Publicado em 13 de maio de 2021 às 07:10

- Atualizado há um ano

. Crédito: Marina Silva/CORREIO

A Universidade Federal da Bahia (Ufba) não vai encerrar as atividades em 2021. Isso é, pelo menos, o que garantiu o vice-reitor da instituição, Paulo César Miguez de Oliveira, em entrevista ao CORREIO. “Se alguém parar a universidade, não será a universidade. Será alguém de fora. Nós não pararemos. Essa casa vai manter as portas abertas”, disse.  

A possibilidade de encerrar ou suspender as atividades entrou em questão depois dos cortes feitos pelo governo federal nas instituições federais de ensino. Só na Ufba, a redução é de 18,7% do orçamento de 2020, quando a universidade tinha disponível cerca de R$ 163 milhões. Agora, em 2021, são apenas R$ 132,8 milhões. Esse valor é inferior aos R$ 133,3 milhões do orçamento de 2010, quando a universidade tinha 15 mil alunos a menos, segundo Miguez. 

“Vamos lidar com isso com as armas que temos de melhor: produzir conhecimento no limite das possibilidades, fazendo os semestres com atividade remotas por causa da pandemia, realizando congressos e em modo resistência”, disse.
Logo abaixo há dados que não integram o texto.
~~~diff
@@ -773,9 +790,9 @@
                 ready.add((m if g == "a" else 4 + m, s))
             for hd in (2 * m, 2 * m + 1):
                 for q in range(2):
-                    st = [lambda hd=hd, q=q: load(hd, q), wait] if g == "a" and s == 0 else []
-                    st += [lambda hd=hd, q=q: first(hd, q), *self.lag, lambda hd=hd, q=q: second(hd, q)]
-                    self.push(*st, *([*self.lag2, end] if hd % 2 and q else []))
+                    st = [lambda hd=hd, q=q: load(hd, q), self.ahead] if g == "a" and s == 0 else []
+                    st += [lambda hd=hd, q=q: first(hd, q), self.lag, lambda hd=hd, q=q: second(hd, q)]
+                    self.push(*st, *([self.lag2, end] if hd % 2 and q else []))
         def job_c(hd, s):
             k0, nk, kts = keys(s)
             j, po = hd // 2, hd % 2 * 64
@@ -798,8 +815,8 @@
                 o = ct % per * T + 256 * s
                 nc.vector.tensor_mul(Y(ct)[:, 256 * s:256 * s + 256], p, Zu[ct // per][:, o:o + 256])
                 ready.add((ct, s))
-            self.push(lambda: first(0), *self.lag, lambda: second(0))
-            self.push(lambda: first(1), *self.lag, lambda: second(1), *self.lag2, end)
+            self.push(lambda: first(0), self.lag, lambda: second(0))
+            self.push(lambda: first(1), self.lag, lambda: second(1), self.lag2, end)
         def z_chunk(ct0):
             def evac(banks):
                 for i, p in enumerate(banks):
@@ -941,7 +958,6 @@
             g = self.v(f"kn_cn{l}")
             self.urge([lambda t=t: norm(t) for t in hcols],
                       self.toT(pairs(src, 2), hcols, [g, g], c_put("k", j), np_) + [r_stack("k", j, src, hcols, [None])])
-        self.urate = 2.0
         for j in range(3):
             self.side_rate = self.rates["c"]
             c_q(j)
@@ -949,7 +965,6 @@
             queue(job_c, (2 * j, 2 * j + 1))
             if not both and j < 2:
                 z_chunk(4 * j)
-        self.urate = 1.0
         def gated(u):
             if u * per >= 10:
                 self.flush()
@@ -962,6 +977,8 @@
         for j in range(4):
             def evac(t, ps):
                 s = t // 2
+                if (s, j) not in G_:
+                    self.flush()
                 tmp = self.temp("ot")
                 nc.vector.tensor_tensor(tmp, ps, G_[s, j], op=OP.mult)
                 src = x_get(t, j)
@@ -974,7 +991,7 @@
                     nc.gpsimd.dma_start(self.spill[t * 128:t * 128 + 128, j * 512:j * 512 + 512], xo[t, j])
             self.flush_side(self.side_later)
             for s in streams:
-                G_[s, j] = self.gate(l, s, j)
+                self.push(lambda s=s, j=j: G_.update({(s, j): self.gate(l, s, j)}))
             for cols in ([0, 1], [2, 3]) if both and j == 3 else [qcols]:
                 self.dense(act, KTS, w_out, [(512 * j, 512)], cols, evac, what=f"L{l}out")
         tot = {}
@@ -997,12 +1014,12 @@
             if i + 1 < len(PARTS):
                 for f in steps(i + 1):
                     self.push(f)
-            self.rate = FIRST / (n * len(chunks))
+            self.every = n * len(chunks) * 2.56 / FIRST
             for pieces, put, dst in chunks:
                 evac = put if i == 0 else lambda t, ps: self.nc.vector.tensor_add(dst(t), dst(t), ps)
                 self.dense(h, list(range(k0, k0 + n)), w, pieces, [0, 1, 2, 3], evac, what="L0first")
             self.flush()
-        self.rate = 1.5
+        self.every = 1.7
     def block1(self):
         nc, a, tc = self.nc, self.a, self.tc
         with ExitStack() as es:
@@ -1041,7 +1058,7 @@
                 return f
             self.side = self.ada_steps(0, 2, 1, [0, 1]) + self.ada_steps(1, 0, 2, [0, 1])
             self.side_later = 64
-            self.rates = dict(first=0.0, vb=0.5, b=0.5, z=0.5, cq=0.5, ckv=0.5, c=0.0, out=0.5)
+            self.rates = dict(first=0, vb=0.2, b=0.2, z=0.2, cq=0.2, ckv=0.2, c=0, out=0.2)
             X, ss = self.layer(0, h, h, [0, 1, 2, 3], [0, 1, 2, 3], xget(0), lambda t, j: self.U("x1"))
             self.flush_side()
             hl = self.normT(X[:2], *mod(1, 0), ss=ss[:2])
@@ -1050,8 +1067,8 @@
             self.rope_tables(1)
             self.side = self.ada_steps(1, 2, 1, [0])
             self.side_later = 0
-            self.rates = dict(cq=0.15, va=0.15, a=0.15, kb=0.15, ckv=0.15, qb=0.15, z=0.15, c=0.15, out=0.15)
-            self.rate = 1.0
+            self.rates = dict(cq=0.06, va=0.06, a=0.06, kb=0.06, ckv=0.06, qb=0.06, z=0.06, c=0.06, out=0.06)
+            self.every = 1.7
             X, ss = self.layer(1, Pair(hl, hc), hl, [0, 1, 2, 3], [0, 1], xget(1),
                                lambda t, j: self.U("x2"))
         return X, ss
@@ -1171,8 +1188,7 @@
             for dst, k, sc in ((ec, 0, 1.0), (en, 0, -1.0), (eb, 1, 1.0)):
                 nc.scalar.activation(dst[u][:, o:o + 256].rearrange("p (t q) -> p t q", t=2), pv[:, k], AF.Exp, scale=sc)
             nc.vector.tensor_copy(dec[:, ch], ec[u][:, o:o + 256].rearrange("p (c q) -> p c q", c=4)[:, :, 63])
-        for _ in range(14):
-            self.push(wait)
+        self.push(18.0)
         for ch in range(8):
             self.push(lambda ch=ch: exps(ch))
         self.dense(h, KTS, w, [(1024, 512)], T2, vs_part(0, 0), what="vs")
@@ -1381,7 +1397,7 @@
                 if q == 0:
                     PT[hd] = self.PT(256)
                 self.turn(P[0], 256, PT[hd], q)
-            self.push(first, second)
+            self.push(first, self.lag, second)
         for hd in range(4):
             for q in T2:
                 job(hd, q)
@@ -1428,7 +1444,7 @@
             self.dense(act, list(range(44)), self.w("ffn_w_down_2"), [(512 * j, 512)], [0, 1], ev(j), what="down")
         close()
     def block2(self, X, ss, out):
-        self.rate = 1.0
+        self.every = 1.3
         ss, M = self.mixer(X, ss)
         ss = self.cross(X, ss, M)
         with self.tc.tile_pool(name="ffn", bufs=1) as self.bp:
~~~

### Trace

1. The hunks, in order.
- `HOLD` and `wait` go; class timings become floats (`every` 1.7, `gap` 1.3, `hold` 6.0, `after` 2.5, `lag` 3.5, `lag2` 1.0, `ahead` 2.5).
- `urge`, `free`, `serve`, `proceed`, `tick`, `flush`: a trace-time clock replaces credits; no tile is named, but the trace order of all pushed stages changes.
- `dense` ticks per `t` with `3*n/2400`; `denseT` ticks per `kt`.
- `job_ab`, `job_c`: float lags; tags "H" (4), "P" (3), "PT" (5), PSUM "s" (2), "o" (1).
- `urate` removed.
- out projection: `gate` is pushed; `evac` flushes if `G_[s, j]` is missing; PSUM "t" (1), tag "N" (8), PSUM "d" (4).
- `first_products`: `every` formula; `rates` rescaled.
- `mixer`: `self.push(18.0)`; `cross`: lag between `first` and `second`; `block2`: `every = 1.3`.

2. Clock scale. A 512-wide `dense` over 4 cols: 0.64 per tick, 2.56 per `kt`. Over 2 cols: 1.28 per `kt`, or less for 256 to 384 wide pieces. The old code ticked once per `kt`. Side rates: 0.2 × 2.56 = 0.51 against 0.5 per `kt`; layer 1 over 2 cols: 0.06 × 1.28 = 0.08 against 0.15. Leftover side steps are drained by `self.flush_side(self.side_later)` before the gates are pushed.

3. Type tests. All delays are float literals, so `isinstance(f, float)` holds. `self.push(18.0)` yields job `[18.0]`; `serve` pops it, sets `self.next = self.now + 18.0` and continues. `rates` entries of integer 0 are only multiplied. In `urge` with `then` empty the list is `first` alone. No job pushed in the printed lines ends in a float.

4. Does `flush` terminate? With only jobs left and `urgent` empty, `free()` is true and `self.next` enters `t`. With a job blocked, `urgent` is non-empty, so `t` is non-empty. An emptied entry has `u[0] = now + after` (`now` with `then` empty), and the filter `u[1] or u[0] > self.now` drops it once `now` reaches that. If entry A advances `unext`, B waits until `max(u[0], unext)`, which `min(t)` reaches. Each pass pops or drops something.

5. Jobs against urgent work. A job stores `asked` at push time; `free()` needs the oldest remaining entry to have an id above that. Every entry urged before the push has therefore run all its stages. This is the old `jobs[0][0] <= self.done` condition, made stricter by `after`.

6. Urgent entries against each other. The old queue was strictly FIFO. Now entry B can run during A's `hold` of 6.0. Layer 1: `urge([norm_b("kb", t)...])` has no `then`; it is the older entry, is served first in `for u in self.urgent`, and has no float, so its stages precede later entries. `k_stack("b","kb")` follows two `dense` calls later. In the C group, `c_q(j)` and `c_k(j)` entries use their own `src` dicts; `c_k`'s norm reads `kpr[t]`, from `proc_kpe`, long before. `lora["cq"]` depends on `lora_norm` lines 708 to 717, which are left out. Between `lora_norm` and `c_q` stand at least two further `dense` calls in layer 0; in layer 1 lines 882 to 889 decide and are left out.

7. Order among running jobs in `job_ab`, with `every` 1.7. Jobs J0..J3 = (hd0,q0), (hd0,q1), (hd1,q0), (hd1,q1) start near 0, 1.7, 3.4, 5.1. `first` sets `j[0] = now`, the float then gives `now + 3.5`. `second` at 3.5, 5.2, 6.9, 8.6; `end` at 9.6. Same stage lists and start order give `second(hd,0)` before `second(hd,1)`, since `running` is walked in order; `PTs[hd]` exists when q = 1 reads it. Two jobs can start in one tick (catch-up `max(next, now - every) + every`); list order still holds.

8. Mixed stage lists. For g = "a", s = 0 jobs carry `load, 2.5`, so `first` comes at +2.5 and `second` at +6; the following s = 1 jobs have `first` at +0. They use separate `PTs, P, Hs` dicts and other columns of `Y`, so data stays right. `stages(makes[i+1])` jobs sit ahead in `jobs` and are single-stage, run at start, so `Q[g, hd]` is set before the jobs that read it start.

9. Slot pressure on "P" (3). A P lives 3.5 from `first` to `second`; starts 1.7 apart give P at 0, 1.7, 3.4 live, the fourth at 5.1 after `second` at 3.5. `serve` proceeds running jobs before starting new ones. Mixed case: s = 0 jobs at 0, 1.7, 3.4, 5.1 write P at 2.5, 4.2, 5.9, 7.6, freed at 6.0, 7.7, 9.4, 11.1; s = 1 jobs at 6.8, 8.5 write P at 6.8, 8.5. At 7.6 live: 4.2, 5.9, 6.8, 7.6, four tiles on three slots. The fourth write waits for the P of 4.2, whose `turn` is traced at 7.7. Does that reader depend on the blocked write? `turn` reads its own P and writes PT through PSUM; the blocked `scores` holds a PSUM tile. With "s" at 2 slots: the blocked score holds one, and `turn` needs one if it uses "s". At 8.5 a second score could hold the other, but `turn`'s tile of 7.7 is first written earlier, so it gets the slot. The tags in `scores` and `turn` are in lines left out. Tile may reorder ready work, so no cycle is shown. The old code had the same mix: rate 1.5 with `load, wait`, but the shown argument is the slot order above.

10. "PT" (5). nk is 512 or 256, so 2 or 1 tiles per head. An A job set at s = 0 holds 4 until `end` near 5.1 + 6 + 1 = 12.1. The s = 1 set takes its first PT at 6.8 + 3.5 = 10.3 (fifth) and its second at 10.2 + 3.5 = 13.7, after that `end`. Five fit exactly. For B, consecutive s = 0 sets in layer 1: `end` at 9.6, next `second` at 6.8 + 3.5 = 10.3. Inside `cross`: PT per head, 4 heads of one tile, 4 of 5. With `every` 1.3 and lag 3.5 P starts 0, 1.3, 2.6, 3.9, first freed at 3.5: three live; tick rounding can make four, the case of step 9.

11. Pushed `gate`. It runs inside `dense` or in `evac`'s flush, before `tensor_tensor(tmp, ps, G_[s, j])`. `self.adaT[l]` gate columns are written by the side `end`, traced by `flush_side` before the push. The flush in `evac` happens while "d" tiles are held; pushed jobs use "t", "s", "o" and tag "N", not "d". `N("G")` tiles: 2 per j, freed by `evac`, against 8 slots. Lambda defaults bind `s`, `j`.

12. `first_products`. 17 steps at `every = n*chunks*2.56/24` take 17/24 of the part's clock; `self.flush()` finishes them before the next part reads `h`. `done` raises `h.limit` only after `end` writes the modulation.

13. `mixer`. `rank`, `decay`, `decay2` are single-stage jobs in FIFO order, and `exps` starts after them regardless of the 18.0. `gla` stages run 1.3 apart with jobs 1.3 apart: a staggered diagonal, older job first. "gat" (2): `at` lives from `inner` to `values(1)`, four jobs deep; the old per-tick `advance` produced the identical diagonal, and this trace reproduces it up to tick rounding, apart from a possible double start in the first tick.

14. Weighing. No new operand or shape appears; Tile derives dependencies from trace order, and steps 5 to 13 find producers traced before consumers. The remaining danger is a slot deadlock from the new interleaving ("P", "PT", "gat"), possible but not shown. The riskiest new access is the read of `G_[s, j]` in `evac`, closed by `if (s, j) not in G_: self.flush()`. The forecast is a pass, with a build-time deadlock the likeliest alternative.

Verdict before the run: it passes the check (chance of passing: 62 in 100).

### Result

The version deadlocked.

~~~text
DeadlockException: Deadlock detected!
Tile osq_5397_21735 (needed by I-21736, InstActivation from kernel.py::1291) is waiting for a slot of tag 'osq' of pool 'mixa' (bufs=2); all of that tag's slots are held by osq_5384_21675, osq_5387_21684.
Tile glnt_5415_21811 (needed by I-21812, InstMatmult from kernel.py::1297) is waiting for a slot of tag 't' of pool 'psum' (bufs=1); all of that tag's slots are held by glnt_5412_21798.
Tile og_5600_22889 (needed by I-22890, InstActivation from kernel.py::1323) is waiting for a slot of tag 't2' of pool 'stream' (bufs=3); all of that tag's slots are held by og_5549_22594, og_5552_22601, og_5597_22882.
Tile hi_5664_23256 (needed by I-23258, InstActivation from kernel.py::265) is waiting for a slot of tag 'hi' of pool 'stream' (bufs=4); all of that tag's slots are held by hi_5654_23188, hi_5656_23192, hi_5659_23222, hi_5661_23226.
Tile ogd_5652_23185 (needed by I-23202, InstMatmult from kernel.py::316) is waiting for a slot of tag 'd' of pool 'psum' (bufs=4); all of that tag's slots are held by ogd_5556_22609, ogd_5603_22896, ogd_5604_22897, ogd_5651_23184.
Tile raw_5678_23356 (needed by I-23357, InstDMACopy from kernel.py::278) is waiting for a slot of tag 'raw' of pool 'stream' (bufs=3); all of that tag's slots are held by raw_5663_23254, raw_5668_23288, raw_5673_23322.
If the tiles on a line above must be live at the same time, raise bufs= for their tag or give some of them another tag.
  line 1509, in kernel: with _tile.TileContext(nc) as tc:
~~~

Já a reitoria da Universidade Federal do Rio de Janeiro (UFRJ) foi mais dura nas declarações e admitiu a possibilidade de fechar em julho, em artigo no jornal O Globo.  

Na universidade fluminense, o orçamento de 2021 será de R$ 299 milhões, menor do que os R$ 306 milhões de 2020. No entanto, segundo a reitoria, desse dinheiro, somente R$ 146,9 milhões foram liberados e, do valor, R$ 65,2 milhões já foram utilizados, restando apenas R$ 81,7 milhões para a instituição. Os outros R$ 152,2 milhões ainda aguardam aprovação do Congresso Nacional, o que não tem data para apreciação. 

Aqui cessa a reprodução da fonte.